Dans une récente interview accordée à une chaîne de télévision libanaise, l'ambassadeur des États-Unis David Hale exhortait le Hezbollah à mettre un terme à son implication dans la guerre syrienne, soulignant que le régime de Bachar el-Assad est devenu un catalyseur ayant pour effet d'attirer et de renforcer « la menace extrémiste et takfiriste en Syrie et au Liban ». « Toute partie qui soutient Assad ne fait que prolonger le conflit et permettre, par voie de conséquence, à ces mouvements de prendre de l'ampleur », a souligné l'ambassadeur US.


En tenant ces propos, David Hale mettait véritablement le doigt sur la plaie. Sauf que... À l'issue de la visite du président Barack Obama en Arabie saoudite, la semaine dernière, certains médias américains rapportaient que l'administration US pourrait, enfin, lever son veto à la livraison à l'opposition modérée de missiles légers antiaériens de manière à permettre aux révolutionnaires de faire face au matraquage aérien auquel les forces d'Assad se livrent quotidiennement, et impunément, ce qui leur assure un avantage certain dans le déroulement des combats. Les informations des médias US ont toutefois été rapidement démenties par l'un des hauts responsables au National Security Council (NSC) et conseiller en communication du président Obama, Benjamin (Ben) J. Rhodes, qui a indiqué que Washington n'est pas revenu sur son refus de livrer un système, portable, de défense antiaérienne aux rebelles (non jihadistes).


En clair, l'administration Obama accorde son feu vert au pouvoir d'Assad pour qu'il continue à larguer aveuglément et intensivement ses missiles air-sol et ses barils bourrés d'explosifs sur les régions qu'il ne contrôle pas. Cette décision revient dans la pratique à « soutenir (par ricochet) Assad », à « prolonger le conflit » et à « permettre, par voie de conséquence, aux mouvements extrémistes de prendre de l'ampleur », pour reprendre les termes de l'ambassadeur Hale.


Depuis le début de la révolution syrienne, toute la politique du président Obama – contestée par nombre de ses plus proches collaborateurs, lors de son premier mandat – a eu concrètement pour résultat de renforcer indirectement le clan Assad.

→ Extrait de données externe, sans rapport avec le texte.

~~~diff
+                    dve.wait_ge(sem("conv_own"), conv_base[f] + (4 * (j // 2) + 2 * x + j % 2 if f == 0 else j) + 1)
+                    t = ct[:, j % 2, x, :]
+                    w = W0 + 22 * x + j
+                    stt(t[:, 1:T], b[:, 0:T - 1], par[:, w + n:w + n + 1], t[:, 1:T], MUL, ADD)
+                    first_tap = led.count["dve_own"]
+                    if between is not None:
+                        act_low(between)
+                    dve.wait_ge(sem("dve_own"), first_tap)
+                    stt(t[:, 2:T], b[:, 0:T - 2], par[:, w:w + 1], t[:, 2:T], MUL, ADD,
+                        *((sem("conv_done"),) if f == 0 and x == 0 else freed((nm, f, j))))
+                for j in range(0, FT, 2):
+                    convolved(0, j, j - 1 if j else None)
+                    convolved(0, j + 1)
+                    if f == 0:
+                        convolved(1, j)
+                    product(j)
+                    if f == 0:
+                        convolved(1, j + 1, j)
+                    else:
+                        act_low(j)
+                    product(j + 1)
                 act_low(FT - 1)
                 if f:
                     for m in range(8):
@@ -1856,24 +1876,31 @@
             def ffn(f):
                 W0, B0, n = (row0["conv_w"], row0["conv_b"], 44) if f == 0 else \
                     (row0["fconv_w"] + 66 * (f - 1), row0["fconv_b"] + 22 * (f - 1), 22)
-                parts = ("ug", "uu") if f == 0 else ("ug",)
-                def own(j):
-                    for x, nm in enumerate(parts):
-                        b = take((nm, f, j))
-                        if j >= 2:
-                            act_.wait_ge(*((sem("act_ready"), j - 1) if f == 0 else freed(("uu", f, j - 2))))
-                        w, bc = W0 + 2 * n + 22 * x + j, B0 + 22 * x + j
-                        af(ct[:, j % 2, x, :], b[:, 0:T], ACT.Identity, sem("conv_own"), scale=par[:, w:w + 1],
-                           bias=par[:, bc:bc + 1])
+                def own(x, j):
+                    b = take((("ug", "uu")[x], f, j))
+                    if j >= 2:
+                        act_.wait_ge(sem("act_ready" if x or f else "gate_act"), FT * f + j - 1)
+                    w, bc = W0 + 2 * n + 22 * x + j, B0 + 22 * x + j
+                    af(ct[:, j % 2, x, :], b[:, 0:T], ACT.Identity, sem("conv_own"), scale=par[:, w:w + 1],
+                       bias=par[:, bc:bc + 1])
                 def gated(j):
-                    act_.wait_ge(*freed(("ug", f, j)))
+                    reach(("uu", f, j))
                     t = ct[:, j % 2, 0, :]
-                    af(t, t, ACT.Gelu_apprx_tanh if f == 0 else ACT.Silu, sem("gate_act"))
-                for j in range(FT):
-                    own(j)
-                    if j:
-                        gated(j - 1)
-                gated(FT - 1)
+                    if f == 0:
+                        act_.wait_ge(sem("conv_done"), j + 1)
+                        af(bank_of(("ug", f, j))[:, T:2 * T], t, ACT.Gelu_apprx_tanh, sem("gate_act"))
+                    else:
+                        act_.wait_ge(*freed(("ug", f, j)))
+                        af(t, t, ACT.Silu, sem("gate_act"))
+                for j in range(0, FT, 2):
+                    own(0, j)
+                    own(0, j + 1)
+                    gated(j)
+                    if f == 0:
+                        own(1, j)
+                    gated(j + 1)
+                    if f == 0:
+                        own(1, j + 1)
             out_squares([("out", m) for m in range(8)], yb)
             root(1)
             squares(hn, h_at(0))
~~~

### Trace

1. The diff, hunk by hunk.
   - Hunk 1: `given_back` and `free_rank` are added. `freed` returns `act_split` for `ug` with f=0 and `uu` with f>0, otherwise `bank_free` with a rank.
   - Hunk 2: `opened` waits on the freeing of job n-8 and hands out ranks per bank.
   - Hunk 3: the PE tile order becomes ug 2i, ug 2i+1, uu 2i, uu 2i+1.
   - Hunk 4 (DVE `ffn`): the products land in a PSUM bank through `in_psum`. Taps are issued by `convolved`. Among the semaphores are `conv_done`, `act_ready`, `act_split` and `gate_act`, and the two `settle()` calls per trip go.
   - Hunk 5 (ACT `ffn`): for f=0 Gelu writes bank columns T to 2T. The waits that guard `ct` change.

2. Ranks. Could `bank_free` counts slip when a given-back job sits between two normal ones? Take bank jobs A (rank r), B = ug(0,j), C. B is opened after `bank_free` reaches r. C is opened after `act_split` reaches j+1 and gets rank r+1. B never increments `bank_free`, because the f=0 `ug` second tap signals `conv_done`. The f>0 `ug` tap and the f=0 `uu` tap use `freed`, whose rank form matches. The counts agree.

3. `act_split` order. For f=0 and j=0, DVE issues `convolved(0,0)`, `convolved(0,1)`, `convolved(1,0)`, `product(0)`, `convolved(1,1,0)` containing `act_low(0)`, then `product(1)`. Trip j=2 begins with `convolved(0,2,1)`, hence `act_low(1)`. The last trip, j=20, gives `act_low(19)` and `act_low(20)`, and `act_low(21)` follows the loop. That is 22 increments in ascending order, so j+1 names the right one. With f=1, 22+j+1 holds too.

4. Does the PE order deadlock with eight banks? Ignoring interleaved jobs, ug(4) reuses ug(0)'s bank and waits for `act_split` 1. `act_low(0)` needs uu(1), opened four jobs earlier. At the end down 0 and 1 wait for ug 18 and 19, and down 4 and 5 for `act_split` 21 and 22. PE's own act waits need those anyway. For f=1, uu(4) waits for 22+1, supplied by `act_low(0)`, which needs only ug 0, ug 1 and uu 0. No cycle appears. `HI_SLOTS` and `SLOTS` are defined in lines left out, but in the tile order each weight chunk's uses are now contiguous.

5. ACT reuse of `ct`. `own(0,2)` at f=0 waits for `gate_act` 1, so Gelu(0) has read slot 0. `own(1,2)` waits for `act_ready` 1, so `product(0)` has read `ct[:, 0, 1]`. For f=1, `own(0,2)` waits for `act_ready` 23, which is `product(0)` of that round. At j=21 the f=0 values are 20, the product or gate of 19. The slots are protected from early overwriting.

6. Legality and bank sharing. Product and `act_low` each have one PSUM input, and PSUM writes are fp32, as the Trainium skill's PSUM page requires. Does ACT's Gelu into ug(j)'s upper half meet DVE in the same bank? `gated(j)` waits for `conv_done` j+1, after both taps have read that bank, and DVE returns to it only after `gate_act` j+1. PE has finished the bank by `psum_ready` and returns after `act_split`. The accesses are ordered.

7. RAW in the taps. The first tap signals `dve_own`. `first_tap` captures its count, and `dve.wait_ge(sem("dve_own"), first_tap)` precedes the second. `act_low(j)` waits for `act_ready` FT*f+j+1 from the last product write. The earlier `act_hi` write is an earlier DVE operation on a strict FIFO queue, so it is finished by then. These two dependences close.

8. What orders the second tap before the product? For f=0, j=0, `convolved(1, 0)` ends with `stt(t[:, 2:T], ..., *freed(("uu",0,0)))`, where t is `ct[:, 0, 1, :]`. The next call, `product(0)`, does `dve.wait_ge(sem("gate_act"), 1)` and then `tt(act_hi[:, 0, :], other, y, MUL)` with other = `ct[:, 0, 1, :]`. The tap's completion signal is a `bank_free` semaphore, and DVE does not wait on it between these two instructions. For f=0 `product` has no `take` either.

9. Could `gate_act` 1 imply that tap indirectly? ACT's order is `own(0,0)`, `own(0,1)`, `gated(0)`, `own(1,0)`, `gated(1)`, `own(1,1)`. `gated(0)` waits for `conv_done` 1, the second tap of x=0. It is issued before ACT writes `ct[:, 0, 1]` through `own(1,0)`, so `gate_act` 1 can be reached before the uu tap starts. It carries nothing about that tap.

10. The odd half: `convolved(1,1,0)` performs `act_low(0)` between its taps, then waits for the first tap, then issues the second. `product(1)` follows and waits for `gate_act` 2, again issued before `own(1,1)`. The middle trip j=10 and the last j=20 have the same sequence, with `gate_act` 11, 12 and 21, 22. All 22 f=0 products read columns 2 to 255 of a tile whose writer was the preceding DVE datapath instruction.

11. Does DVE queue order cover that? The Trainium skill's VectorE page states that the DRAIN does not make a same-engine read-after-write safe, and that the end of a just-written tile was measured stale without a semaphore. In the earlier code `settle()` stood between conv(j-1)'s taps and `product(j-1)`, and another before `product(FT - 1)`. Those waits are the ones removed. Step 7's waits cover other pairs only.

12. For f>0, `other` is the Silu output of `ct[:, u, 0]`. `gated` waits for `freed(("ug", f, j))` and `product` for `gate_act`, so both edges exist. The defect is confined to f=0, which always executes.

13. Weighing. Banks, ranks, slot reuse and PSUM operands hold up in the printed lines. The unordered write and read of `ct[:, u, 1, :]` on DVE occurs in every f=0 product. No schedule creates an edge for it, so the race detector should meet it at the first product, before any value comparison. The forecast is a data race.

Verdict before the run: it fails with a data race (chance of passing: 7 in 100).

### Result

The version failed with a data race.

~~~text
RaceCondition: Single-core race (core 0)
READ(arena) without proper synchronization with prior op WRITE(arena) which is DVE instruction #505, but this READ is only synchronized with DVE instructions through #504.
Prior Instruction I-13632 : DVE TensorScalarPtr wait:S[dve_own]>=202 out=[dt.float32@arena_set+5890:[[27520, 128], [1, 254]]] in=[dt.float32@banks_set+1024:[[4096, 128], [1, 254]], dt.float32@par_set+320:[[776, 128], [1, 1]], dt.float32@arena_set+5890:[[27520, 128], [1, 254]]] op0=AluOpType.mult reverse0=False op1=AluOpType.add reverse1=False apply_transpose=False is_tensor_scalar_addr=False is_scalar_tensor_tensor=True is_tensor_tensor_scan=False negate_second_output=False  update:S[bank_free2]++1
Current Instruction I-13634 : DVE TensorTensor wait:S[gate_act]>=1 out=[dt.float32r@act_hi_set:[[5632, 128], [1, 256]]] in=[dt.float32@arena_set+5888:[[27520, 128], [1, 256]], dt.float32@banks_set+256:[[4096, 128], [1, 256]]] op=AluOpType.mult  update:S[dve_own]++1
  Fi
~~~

Dans un premier temps, les positions en flèche contre le régime en place ont attisé la tension et ont incité aussi bien la Russie que l'Iran à intensifier leurs livraisons massives d'armes lourdes et de munitions de gros calibre, alors que dans le même temps, le chef de la Maison-Blanche faisait obstruction à la livraison d'un arsenal antiaérien (léger) et antiblindés aux opposants modérés.
Cerise sur le gâteau : la gestion lamentable du dossier syrien par le président Obama en septembre dernier, à la suite de l'épisode de l'utilisation des armes chimiques, a permis au tyran de Damas d'acquérir la ferme conviction qu'il bénéficie désormais d'une impunité totale. Cette subite volte-face opérée par le chef de la Maison-Blanche a eu pour résultat logique et immédiat de donner de nouveaux atouts au clan Assad et au Hezbollah. En d'autres termes, aux deux principaux piliers de la stratégie régionale des pasdaran, lesquels ont vu par le fait même leur position consolidée.

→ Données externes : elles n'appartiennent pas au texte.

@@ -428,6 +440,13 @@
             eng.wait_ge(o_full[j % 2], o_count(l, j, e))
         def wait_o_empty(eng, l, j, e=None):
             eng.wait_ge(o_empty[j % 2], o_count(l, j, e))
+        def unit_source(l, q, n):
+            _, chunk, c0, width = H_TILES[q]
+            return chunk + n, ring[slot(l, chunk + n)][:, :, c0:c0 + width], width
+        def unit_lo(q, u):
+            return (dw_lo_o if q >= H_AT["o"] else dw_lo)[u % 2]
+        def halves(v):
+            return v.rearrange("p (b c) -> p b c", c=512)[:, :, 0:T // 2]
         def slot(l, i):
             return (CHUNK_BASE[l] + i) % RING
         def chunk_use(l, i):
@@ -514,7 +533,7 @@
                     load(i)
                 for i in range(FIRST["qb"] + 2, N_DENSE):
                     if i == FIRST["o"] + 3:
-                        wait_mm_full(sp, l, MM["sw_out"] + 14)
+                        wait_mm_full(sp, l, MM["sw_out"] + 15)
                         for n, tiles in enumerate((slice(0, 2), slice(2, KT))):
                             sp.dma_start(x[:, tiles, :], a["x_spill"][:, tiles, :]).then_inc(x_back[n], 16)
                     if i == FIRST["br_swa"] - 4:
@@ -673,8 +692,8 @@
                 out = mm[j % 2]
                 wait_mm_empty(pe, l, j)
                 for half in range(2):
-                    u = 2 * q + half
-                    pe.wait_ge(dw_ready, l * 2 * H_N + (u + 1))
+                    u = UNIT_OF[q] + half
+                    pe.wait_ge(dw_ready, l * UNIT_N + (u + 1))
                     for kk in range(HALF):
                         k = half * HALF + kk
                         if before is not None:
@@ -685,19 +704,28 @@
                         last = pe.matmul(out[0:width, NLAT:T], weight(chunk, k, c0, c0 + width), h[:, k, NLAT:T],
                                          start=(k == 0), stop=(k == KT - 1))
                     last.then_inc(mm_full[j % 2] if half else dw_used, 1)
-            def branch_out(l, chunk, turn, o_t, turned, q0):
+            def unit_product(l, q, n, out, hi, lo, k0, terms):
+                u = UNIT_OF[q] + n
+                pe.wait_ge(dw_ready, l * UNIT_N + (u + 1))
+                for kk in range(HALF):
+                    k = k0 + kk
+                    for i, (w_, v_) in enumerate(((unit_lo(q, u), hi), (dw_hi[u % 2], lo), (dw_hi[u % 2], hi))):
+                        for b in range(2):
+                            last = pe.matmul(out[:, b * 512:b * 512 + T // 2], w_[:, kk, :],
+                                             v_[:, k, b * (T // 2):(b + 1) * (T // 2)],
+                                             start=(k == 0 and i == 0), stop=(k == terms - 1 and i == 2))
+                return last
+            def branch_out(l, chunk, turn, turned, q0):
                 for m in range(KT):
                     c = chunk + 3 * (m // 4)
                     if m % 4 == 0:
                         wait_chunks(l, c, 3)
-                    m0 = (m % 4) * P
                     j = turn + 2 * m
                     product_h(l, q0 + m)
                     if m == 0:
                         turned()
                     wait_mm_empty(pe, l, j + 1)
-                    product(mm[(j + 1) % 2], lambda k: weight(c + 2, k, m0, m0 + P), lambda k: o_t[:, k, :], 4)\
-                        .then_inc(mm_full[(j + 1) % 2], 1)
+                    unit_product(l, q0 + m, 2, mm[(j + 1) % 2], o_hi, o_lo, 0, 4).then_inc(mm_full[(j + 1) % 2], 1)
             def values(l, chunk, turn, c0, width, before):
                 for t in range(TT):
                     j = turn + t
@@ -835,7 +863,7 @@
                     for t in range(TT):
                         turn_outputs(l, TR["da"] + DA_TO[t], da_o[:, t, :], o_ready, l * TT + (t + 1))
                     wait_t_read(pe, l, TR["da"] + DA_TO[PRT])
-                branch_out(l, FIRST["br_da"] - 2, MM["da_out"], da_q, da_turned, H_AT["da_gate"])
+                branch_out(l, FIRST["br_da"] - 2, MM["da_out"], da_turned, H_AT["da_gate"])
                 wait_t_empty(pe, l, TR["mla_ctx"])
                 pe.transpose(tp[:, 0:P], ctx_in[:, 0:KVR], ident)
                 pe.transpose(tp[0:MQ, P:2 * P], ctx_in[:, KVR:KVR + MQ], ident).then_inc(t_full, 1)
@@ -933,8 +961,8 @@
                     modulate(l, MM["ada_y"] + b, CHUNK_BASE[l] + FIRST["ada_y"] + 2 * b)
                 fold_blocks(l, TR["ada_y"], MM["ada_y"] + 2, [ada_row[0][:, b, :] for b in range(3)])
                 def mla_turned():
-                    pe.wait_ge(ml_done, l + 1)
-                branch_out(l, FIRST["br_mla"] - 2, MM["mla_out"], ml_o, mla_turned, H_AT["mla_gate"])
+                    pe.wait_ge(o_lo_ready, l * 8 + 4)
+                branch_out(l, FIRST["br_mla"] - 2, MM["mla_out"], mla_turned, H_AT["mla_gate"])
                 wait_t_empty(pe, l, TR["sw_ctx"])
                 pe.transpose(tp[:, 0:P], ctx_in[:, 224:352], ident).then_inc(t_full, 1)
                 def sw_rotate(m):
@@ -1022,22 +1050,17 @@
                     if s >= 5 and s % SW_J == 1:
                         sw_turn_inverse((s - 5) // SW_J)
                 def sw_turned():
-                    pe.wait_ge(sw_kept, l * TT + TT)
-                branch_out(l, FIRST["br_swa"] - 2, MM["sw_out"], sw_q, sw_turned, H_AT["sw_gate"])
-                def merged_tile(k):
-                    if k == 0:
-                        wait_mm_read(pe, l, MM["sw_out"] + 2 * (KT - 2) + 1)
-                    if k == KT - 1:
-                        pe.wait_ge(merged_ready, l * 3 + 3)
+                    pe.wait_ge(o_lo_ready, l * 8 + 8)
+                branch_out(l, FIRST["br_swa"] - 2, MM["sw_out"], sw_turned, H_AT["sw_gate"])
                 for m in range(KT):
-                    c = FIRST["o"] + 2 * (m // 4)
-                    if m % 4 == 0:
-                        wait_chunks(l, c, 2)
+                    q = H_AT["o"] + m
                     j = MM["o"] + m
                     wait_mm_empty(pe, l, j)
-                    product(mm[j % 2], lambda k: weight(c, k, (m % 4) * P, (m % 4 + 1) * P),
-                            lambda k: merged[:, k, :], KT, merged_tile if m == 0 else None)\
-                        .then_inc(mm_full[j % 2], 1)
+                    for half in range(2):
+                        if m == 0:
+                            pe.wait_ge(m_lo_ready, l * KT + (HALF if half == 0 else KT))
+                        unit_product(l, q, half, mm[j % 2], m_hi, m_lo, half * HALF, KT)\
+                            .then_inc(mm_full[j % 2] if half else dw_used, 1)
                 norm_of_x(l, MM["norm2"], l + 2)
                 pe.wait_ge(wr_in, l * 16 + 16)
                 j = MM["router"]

En baissant les bras, en septembre, face au pouvoir baassiste, le président Obama aura ainsi renforcé les adversaires farouches, à Téhéran, de la composante du régime iranien avec laquelle il tente d'aboutir à une entente cordiale, par le biais du dossier nucléaire ! Et du même coup, il aura aussi dynamisé la présence des courants extrémistes sunnites, en Syrie et au Liban. Car la politique d'attentisme, de pourrissement et de laisser-faire pratiquée par le chef de la Maison-Blanche aboutit inéluctablement à une prolongation du conflit syrien et donc à une montée en flèche de l'influence et du rôle des organisations radicales et terroristes sunnites, comme l'a relevé lui-même l'ambassadeur Hale. Comment pourrait-il en être autrement face à la passivité et aux signes de faiblesse qui caractérisent la politique syrienne du président Obama ?
Comble du paradoxe : de hauts responsables américains soulignaient récemment que la situation présente en Syrie représentait désormais une menace directe pour la sécurité nationale des États-Unis. Mais cette situation et donc cette menace ne sont-elles pas précisément le fruit de la passivité et de la ligne de conduite adoptée par le chef de la Maison-Blanche depuis le début de la révolution syrienne ?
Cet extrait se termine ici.